Sunesis Pharmaceuticals, Inc. (Nasdaq: SNSS) today reported that it has completed enrollment in the REVEAL-1 (Response Evaluation of VorEloxin in AmL) trial, a Phase 2 dose regimen optimization trial of single agent voreloxin in newly diagnosed elderly acute myeloid leukemia (AML) patients who are unlikely to benefit from standard induction chemotherapy. A total of 113 patients were enrolled and dosed according to one of three dosing schedules.

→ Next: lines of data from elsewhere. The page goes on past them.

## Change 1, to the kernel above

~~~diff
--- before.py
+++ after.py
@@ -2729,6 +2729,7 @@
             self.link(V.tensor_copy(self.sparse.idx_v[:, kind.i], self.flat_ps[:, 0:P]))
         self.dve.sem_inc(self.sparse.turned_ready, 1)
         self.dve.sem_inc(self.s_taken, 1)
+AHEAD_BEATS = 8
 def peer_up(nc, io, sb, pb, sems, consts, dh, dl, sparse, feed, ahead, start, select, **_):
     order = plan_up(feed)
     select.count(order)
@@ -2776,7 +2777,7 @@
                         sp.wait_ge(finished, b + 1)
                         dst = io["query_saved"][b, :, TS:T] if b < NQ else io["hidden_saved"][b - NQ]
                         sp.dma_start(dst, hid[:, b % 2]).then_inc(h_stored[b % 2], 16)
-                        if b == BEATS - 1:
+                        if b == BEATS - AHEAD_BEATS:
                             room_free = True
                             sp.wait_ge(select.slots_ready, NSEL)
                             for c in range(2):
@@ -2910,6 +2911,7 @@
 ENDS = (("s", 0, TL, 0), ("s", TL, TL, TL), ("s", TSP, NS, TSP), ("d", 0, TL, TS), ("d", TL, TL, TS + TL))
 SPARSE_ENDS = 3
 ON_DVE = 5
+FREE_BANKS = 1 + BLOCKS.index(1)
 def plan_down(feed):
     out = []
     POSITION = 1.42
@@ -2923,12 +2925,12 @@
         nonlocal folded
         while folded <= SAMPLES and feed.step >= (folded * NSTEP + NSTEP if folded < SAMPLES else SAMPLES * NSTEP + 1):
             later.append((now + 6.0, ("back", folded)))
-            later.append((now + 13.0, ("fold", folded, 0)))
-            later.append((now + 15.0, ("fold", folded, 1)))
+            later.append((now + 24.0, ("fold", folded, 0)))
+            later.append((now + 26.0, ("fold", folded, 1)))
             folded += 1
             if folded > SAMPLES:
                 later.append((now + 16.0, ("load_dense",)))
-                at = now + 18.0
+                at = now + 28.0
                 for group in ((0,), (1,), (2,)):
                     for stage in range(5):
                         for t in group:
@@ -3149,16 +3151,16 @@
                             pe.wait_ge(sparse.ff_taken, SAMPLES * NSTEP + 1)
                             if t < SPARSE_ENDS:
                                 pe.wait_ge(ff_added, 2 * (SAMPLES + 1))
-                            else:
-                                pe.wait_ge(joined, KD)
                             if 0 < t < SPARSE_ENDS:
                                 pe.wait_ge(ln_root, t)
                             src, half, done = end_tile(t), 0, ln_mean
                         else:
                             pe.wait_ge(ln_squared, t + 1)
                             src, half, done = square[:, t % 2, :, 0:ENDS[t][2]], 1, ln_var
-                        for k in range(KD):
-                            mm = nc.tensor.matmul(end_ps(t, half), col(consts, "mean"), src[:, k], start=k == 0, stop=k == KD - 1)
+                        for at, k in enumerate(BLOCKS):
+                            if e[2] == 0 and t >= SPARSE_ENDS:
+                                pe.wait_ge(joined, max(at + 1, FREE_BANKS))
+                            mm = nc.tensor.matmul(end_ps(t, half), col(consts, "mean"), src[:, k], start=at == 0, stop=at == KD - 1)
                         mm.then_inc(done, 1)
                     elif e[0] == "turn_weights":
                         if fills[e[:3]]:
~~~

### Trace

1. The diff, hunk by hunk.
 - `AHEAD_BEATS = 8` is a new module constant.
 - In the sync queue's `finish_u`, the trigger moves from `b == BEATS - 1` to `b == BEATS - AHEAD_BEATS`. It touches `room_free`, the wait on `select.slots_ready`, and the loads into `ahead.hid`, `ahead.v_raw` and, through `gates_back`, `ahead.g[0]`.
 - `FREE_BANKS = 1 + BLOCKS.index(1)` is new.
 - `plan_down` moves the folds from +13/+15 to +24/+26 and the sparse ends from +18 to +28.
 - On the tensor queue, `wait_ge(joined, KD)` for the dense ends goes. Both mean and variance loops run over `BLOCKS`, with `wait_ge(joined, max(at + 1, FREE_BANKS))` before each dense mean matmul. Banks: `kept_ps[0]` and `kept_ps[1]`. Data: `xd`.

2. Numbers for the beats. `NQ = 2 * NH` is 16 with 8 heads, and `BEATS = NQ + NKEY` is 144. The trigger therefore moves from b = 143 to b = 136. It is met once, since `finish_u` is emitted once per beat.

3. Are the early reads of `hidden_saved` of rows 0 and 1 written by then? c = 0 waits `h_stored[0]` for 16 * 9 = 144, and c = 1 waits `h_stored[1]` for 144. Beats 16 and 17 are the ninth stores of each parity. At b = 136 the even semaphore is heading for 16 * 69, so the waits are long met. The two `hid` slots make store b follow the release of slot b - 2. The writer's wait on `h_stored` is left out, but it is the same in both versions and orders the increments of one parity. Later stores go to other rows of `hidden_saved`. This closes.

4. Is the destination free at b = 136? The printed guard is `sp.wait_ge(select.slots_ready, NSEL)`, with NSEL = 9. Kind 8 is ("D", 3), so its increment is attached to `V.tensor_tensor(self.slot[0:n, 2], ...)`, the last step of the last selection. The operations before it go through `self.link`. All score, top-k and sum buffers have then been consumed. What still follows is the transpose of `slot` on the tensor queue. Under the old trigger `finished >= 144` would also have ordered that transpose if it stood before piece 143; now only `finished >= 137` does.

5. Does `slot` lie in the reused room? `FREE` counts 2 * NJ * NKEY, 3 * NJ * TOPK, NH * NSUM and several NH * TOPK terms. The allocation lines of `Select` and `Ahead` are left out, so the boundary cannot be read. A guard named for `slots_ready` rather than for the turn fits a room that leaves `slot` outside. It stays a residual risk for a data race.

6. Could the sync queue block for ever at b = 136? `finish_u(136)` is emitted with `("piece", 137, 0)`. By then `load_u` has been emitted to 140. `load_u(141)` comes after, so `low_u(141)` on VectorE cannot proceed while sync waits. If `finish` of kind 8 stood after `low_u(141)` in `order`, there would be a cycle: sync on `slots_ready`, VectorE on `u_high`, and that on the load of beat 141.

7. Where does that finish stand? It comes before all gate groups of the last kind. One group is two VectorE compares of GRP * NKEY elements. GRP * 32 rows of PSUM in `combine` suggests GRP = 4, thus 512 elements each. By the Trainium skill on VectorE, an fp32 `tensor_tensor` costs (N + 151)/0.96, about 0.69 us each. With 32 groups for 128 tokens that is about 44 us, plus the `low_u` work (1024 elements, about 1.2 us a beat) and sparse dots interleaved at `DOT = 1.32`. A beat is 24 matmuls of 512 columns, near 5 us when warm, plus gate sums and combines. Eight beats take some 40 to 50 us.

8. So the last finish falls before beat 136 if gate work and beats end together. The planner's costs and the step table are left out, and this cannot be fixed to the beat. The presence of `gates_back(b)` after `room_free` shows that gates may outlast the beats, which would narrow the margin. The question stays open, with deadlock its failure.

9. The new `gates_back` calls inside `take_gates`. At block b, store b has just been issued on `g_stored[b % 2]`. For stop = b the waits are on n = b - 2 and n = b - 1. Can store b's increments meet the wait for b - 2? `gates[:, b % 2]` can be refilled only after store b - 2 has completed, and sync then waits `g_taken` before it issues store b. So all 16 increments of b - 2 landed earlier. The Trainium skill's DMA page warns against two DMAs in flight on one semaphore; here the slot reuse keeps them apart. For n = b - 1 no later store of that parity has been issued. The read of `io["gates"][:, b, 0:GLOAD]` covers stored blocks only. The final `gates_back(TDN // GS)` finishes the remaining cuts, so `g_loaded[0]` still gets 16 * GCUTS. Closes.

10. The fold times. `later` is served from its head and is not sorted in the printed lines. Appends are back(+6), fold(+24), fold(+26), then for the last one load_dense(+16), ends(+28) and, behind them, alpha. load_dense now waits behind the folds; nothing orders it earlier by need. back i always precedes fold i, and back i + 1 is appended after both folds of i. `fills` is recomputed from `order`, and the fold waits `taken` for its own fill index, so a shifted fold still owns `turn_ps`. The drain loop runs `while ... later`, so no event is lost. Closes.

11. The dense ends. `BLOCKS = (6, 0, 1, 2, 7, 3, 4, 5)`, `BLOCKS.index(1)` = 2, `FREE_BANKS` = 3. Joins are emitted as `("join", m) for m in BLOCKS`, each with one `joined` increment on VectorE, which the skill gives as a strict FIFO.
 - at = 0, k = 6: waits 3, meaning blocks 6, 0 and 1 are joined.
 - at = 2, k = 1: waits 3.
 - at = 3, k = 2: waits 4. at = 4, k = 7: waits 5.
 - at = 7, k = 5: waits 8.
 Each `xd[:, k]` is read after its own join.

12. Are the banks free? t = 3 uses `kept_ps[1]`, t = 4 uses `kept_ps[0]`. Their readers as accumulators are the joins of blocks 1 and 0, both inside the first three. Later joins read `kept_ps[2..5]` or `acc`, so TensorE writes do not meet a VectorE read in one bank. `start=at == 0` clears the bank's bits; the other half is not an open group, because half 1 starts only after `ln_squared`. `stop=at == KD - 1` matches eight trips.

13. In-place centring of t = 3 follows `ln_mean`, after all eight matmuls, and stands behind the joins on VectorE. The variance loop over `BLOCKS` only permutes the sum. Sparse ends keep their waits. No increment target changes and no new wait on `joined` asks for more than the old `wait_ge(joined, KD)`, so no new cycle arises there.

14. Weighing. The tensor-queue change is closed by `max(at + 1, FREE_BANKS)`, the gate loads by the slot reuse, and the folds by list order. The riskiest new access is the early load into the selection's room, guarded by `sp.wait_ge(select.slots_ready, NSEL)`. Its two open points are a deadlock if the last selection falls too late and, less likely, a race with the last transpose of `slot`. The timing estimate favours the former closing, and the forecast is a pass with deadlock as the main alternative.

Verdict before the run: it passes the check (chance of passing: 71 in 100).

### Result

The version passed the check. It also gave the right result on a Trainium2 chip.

"The REVEAL-1 trial's rapid accrual from initiation in May 2008 underscores a strong interest from investigators in voreloxin as a potential new treatment for AML," said Daniel Swisher, Chief Executive Officer of Sunesis. "Previously reported interim data from this and other studies have demonstrated that voreloxin can induce durable complete remissions in a variety of AML patient populations, including highly underserved elderly patients. Results from REVEAL-1 and our ongoing Phase 1b/2 trial of voreloxin in combination with cytarabine in relapsed/refractory AML will contribute greatly to our clinical development strategy as we look to move next year into a pivotal trial of voreloxin."

The primary objective of the REVEAL-1 trial is to evaluate voreloxin's anti-leukemic activity as a single agent, measured as either complete remission (CR) or complete remission without full platelet recovery (CRp). The trial will also measure the duration of remission and survival. In order to qualify for the trial, patients had to be at least age 60 with previously untreated AML and satisfy at least one of the following poor prognosis factors: poor performance status (PS 2); intermediate or unfavorable cytogenetics; prior antecedent hematologic disorder; or an age greater than or equal to 70 years. Patients enrolled in the trial were treated with voreloxin according to one of three dosing schedules: 72 mg/m2 of voreloxin dosed weekly for three weeks, 72 mg/m2 of voreloxin dosed weekly for two weeks, or 72 or 90 mg/m2 of voreloxin dosed on days one and four.